A few days later, Anita gets a phone call from the police station. There she learns that Sam had taken one of her students (who is also Saahil's friend) to a rave party. Police had conducted a raid where she was caught, and Sam somehow escaped. On arriving back home, Anita confronts Sam, in which they end up having a fight, and Sam, being drunk, slaps Anita and leaves her. Saahil learns about the fight and goes to meet her the next morning. Both reconcile. In the evening, he takes some home-made biryani to Anita's place to make her feel better, only to find Sam there, talking to Anita. He is again hurt and leaves. Anita sees him going. The next day, Anita goes to Saahil's place and meets his uncle and father. Upon seeing Saahil as he comes out to check who has come, she apologises to him and takes him out for a cup of coffee. Here, she tells him that things are finally over between her and Samuel, which turns Saahil's mood around.

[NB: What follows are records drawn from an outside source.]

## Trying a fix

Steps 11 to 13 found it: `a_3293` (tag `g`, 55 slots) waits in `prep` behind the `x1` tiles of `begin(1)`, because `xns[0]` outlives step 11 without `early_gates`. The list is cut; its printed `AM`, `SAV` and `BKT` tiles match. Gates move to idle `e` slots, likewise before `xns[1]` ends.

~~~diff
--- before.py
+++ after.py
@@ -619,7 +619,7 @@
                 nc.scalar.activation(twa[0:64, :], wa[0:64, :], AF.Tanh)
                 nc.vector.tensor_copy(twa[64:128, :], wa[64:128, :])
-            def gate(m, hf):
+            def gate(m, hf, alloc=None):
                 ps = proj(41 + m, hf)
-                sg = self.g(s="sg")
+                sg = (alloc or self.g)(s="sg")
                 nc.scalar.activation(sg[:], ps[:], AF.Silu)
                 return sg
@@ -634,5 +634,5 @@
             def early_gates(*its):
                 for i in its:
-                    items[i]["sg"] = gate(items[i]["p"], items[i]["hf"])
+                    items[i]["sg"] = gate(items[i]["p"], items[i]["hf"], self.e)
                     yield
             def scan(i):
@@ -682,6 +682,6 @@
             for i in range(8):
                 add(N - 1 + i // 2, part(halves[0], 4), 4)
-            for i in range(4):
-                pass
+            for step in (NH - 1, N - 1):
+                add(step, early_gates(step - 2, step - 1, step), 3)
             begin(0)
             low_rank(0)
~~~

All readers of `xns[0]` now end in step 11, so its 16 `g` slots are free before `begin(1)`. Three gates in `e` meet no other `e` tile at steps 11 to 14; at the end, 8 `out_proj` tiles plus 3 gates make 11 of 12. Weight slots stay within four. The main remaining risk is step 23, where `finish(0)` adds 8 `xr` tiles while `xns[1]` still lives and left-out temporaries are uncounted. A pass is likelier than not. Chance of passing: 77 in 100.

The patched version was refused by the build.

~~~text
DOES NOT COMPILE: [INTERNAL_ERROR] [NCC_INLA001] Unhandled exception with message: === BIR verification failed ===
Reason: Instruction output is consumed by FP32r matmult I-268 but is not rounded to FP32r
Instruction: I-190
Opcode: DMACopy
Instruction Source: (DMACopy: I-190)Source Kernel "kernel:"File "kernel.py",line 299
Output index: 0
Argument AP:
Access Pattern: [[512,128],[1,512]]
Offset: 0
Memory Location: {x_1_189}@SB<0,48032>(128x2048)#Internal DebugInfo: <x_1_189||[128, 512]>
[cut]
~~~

A few days later, Anita and Saahil's friends come to his house to celebrate Saahil's birthday. After the party, he goes to her house with a wine bottle. They celebrate together, drink, and happen to kiss. But Anita realising her mistake, stops him and asks him to leave. Anita now knows that she has begun to love Saahil, who is heartbroken upon being literally thrown out of the house. Later, Saahil's uncle and father meet Anita to ask her what the matter with Saahil is, and Anita simply assures them that things will be back to normal in a few days. Anita then resigns from her job at school and informs Saahil. Saahil reaches her house in a desperate attempt to stop her, where a highly emotional showdown takes place between them, and they finally make love. She also confesses her love for him.

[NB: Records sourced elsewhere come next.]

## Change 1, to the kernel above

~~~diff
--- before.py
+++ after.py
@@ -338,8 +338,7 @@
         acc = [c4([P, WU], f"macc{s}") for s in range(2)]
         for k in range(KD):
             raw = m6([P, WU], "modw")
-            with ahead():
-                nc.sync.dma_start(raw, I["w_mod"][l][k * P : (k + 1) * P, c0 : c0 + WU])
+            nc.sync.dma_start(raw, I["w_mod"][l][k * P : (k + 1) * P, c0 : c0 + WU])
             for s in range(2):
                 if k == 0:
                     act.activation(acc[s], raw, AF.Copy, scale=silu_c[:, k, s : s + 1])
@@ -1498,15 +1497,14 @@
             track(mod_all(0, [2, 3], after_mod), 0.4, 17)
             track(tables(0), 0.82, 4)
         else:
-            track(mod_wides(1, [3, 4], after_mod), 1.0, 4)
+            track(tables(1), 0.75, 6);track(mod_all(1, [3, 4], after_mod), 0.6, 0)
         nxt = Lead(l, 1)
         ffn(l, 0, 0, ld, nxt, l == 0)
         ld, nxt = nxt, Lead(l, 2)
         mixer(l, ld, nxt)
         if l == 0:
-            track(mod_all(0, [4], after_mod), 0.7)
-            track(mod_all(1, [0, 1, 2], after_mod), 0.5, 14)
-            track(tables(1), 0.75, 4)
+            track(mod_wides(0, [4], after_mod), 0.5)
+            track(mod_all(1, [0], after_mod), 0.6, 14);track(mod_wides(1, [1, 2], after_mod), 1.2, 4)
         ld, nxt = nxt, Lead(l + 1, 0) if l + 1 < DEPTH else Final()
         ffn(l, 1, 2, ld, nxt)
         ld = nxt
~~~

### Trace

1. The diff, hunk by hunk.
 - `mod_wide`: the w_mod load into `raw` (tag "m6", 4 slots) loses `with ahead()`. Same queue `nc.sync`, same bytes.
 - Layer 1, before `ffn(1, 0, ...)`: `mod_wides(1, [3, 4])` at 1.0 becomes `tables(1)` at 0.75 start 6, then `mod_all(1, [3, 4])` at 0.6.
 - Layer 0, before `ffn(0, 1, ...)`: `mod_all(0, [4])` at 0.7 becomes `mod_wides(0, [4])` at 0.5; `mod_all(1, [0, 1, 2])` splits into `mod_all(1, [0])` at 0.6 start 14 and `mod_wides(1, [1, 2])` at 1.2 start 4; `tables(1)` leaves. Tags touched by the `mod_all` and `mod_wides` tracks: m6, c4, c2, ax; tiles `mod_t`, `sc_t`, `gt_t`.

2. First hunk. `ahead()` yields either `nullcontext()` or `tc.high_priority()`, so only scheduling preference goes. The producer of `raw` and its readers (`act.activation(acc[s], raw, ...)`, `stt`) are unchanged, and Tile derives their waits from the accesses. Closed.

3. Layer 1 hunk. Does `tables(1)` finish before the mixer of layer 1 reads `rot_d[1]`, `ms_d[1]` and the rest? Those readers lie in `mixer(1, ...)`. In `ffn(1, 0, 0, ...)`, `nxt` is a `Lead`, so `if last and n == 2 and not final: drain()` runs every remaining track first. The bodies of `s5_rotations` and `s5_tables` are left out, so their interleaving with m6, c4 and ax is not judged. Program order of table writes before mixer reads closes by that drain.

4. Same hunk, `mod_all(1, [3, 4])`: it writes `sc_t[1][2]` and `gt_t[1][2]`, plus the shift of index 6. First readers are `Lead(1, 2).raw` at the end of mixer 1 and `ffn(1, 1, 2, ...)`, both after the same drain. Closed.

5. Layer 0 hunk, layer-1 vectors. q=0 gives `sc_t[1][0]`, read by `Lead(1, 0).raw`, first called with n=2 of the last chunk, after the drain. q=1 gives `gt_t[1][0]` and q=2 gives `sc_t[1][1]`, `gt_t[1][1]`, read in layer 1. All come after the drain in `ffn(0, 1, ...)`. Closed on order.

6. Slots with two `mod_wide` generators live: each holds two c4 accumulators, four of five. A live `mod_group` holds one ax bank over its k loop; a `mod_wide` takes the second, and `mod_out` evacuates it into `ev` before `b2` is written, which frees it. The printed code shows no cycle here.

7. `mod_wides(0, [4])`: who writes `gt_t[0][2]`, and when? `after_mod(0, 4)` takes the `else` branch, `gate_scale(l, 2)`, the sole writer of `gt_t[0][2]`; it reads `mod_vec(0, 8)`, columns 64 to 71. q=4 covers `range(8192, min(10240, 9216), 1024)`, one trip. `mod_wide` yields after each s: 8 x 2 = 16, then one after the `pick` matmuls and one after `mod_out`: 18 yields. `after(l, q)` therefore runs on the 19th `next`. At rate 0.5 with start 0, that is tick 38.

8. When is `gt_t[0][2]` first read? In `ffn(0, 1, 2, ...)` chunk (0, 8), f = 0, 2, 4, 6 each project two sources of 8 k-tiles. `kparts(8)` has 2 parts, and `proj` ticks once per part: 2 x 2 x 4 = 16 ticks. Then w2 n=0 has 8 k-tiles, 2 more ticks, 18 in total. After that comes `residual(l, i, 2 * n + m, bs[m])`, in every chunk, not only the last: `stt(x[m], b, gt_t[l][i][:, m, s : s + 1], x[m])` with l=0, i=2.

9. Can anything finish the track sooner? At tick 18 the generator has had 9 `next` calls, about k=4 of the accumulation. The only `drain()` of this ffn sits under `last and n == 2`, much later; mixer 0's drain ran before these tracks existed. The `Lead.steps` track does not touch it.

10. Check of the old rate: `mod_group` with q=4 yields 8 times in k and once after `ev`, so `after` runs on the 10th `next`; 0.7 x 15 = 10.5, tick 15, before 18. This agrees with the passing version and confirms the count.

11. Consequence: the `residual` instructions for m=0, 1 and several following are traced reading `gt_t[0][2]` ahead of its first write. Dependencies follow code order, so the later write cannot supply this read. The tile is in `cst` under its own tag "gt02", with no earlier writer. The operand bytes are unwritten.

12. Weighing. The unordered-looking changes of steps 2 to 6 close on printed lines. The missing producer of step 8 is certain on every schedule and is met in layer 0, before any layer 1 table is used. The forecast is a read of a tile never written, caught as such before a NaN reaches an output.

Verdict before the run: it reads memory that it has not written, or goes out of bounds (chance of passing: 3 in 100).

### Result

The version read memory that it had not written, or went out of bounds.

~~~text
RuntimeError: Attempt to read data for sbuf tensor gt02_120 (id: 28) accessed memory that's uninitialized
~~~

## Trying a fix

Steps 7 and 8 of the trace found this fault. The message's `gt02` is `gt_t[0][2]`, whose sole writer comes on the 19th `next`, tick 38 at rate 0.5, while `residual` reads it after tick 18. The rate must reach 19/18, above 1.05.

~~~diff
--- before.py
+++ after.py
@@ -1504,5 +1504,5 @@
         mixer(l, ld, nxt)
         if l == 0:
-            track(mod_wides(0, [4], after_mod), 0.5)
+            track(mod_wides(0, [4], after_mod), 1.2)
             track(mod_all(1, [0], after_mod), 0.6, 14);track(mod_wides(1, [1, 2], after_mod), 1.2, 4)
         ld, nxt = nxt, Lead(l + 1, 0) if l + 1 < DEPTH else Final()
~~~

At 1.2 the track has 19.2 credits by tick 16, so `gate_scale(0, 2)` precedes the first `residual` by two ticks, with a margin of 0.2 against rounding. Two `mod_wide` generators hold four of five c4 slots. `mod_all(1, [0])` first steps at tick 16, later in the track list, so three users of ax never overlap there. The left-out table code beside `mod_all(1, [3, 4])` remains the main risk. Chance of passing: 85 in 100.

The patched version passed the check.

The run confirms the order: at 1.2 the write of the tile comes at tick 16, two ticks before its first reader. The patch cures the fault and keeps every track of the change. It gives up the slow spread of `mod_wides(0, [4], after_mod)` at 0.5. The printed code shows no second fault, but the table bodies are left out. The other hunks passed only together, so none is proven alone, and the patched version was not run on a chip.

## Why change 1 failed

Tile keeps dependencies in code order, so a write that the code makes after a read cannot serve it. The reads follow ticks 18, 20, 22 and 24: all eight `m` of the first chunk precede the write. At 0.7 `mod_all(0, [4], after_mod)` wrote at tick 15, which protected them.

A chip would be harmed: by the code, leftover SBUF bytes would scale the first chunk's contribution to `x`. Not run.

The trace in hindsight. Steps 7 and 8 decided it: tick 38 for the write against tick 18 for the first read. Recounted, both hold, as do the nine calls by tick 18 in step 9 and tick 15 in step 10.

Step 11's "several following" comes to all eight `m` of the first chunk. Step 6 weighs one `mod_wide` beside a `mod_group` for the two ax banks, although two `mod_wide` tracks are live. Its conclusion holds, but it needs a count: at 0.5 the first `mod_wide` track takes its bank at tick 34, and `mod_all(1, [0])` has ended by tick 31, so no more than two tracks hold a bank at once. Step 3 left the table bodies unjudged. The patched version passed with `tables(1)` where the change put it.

Later, after Anita leaves Panchgani, Saahil reads her letter to him stating that they have to part ways as what happened between them is not right. And in the future, if they're meant to meet again, they would meet in another time and place, as different individuals. She tells him to forget her. Saahil breaks down with a sense of finality as he finishes reading the letter. Later, he goes to meet his friends, where he reconciles with all of them, including Tia, as he looks back at this entire experience of his with a new, mature perspective.

== Cast ==
- Poonam Pandey as Anita
- Shivam Patil as Saahil
- Vishal Bhonsle as Samuel "Sam"
- Mohit Chauhan as Saahil's uncle
- Ranbir Chakma as Tenzin
- Nation Chakma as Entertainer
- Sheetal Singh as Tia
- Rohan Khurana as Sunny
- Chirag Lobo as Saahil's friend

== Soundtrack ==

| No. | Song | Artist | Length |
|---|---|---|---|
| 1 | "Tera Nasha" | Anirudh | 06:11 |
| 2 | "Laila" | Monali Thakur | 04:11 |
| 3 | "Besharam" | Shaan, Anusha Mani | 04:14 |
| 4 | "Goti Song" | Akshay Deodhar, Prakriti Kakkar, Sukriti Kakkar | 02:55 |
| 5 | "Laila" (Unplugged) | Sangeet Haldipur, Siddharth Haldipur | 03:40 |
| 6 | "Nasha" (The Addictive Mix) | Sangeet Haldipur | 03:50 |

== Promotion ==
The posters from the film angered few people of Mahim area in Mumbai. A group of protesters tore the posters and set them on fire on 20 July 2013. The general secretary of Shiv Sena Chitrapat has objected to Pandey's skin showing in the advertisements, saying, "We find the poster highly vulgar and derogatory and won't allow such hoardings."

== Reception ==

=== Critical response ===
Nasha received largely negative critical response, with Dnaindia gave 2 out of 5 rating. BollywoodLife also rated it 2 out of 5 star. MumbaiMirror gave 2 out of 5 stars and stated that "Nasha unselfishly makes an attempt to stay away from unnecessary sex and tell a story, but ultimately, like school in summer, it's not got class." However, Rediff.com stated as "Nasha gives you a nice hangover" giving 3 out of 5 stars.

=== Box office ===
Film had opened with around 3.5–40 million net in the opening weekend. After the weekend, the film made around 75 million by the sixth day.